* **Task to carry out**: Take from the material every line that contains the word "granted".

* **Material for this exercise**:

========================================

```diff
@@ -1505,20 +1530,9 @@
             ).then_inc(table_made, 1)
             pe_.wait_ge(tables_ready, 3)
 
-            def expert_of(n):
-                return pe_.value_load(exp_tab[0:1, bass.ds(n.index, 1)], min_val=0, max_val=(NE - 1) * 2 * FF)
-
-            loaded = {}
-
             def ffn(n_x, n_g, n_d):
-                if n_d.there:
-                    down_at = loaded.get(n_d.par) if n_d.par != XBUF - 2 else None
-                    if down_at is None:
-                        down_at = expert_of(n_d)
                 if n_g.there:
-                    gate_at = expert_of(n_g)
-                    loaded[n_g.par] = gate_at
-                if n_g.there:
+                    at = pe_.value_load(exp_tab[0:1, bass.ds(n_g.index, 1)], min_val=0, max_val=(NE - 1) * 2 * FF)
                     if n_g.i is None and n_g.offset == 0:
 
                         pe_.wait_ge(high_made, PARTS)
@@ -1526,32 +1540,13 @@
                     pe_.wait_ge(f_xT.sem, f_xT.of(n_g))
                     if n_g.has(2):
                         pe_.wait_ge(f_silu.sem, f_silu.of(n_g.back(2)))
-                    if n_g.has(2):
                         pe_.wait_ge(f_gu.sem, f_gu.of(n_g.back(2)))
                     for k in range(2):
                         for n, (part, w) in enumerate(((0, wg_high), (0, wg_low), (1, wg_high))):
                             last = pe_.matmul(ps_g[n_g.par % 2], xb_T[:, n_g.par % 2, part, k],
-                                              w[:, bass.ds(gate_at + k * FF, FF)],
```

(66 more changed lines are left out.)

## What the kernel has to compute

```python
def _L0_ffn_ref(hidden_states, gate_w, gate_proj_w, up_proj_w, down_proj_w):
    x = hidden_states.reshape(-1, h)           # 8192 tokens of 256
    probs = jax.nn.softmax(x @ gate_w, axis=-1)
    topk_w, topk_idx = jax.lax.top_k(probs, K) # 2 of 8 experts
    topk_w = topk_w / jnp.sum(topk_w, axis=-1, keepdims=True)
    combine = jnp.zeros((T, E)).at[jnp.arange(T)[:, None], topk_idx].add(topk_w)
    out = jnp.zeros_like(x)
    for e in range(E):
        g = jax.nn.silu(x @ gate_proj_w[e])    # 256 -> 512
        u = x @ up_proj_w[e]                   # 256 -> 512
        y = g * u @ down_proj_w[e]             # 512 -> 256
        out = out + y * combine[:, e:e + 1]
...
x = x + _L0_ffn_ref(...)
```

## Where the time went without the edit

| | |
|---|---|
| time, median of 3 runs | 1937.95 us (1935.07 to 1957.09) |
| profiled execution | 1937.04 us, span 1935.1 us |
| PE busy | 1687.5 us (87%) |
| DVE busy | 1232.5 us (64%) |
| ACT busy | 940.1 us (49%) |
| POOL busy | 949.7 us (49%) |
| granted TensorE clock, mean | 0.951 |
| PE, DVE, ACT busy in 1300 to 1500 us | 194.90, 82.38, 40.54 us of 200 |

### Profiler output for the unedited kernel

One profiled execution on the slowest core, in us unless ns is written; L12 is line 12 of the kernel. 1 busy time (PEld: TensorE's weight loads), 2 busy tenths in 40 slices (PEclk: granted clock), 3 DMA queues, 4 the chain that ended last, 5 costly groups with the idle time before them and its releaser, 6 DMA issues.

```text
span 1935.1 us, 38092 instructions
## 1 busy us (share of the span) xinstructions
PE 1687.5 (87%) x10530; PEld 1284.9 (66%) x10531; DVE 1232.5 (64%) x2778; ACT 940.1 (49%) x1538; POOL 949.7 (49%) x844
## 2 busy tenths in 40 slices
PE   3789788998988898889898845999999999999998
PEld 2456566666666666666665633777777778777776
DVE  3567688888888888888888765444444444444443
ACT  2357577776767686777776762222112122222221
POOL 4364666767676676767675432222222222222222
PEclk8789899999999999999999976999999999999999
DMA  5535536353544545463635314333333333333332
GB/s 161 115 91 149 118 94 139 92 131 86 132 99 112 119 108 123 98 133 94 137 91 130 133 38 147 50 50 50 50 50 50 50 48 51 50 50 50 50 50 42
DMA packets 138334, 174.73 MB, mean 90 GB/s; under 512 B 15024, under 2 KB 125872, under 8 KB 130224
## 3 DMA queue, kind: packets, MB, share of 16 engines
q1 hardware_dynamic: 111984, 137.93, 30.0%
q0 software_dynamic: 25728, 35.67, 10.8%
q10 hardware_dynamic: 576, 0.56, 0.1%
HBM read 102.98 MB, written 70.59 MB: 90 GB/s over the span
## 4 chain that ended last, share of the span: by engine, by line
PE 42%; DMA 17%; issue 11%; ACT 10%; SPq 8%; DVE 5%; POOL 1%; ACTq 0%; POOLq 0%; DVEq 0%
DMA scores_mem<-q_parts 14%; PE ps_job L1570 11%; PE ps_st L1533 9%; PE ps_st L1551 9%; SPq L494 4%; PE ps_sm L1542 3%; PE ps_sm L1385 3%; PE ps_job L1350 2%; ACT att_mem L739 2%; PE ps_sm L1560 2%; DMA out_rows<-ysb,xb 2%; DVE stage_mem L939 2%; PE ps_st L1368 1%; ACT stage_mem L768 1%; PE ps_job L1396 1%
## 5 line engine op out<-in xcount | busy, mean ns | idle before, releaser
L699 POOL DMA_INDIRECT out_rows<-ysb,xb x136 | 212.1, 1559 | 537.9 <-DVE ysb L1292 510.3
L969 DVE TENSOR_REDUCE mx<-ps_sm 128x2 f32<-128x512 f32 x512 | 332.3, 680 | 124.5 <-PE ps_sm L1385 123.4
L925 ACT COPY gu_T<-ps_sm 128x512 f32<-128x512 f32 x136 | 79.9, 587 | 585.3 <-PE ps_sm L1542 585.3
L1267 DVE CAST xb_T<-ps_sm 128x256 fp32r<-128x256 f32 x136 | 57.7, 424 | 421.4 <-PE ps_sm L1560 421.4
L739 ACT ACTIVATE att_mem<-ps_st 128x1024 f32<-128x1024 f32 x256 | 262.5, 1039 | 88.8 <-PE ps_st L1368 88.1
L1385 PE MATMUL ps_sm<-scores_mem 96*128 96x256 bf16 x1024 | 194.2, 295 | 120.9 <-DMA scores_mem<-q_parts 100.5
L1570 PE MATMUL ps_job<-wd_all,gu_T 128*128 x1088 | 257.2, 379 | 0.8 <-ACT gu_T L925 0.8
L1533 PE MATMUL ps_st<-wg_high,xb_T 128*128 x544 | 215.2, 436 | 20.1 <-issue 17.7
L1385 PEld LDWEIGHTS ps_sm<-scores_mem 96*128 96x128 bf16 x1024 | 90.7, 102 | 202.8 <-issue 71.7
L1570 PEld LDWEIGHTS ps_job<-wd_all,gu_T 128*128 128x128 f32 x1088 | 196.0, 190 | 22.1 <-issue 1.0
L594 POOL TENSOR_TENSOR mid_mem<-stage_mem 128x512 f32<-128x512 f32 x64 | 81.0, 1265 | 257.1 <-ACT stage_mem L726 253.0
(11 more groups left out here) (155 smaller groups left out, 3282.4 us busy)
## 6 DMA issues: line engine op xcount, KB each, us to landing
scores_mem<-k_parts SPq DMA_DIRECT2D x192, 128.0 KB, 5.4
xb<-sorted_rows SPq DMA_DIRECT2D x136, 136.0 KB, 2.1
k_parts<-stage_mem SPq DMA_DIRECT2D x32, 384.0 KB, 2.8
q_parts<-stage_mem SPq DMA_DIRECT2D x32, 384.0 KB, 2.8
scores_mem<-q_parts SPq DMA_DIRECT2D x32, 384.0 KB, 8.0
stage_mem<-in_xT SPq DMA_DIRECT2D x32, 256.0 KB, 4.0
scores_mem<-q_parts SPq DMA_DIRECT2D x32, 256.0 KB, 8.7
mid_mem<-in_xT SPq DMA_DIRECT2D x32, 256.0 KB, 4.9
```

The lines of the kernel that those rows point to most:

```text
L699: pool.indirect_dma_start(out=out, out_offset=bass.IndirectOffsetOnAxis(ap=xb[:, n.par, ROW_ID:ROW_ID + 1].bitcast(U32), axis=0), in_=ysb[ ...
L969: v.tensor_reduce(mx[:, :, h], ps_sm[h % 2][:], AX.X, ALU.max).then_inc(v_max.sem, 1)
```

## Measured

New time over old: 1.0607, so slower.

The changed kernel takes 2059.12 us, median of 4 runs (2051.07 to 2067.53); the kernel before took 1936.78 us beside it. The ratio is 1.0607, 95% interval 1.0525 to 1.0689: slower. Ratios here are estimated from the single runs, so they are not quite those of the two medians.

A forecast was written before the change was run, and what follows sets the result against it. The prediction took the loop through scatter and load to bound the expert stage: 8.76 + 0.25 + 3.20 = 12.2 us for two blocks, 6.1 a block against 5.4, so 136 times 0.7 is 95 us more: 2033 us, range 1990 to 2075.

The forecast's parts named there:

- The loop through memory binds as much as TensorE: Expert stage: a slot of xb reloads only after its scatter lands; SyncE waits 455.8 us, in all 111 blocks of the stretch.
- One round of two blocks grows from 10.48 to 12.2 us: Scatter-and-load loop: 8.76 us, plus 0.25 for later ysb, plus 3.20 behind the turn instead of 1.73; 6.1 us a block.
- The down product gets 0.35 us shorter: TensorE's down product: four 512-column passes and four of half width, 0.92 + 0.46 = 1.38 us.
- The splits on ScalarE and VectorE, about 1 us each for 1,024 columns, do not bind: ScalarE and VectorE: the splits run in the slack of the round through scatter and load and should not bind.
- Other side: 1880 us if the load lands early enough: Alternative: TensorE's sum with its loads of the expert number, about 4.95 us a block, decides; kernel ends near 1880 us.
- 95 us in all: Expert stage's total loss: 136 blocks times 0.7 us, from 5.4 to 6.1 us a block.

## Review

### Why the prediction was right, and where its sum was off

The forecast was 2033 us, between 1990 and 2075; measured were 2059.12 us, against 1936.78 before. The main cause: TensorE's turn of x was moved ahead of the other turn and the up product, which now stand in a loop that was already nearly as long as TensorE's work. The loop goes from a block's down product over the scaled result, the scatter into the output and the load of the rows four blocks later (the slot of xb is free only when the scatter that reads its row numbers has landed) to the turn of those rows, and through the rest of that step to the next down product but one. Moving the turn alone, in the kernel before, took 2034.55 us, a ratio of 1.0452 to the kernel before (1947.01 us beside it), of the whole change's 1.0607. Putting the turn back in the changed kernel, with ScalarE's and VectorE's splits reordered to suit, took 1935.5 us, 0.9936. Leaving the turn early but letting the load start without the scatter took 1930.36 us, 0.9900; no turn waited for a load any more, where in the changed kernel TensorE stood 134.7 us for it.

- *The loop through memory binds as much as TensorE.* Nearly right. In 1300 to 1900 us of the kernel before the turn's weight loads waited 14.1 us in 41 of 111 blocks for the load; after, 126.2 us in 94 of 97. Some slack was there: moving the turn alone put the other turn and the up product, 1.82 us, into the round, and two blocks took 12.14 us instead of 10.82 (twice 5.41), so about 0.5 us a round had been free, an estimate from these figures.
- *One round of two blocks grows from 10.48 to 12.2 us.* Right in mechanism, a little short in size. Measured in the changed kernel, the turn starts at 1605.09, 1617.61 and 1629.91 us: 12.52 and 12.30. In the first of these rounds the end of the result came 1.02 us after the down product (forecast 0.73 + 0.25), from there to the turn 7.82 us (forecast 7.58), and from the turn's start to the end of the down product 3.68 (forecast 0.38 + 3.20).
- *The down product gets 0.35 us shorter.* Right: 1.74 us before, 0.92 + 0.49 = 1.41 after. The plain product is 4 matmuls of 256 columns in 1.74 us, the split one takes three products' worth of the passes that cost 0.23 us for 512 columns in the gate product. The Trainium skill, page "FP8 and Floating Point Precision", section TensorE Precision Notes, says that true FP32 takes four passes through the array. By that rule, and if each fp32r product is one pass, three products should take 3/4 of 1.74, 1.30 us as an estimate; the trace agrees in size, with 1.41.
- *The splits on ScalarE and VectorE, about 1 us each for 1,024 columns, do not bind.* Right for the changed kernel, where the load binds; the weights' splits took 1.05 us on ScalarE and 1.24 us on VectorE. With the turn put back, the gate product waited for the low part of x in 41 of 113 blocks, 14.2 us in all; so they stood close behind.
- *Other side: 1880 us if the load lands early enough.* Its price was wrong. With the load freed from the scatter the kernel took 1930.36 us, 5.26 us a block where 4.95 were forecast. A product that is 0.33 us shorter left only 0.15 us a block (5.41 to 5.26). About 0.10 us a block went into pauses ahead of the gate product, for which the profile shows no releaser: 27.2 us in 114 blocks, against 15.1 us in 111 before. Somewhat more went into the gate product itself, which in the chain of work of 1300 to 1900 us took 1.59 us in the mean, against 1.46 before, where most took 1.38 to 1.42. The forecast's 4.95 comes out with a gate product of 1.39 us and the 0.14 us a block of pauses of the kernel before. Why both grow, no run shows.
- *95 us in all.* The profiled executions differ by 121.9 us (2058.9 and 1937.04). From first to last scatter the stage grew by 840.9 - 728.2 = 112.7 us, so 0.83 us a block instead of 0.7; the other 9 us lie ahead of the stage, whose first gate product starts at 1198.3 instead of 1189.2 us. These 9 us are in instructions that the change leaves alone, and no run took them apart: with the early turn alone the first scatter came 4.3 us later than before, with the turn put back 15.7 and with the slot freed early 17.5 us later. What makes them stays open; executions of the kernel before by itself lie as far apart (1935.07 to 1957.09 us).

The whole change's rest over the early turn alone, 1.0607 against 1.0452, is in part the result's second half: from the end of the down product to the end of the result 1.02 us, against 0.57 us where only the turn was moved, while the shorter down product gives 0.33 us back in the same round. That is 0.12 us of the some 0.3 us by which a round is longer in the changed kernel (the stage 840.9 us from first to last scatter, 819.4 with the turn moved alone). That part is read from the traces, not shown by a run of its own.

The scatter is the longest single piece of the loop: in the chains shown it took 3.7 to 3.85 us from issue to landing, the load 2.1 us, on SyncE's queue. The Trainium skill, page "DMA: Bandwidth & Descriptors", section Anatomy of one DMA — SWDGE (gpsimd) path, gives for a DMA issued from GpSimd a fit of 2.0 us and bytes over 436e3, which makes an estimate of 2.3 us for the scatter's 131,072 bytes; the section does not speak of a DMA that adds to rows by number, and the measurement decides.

========================================

* **Written reply**:
| granted TensorE clock, mean | 0.951 |
One profiled execution on the slowest core, in us unless ns is written; L12 is line 12 of the kernel. 1 busy time (PEld: TensorE's weight loads), 2 busy tenths in 40 slices (PEclk: granted clock), 3 DMA queues, 4 the chain that ended last, 5 costly groups with the idle time before them and its releaser, 6 DMA issues.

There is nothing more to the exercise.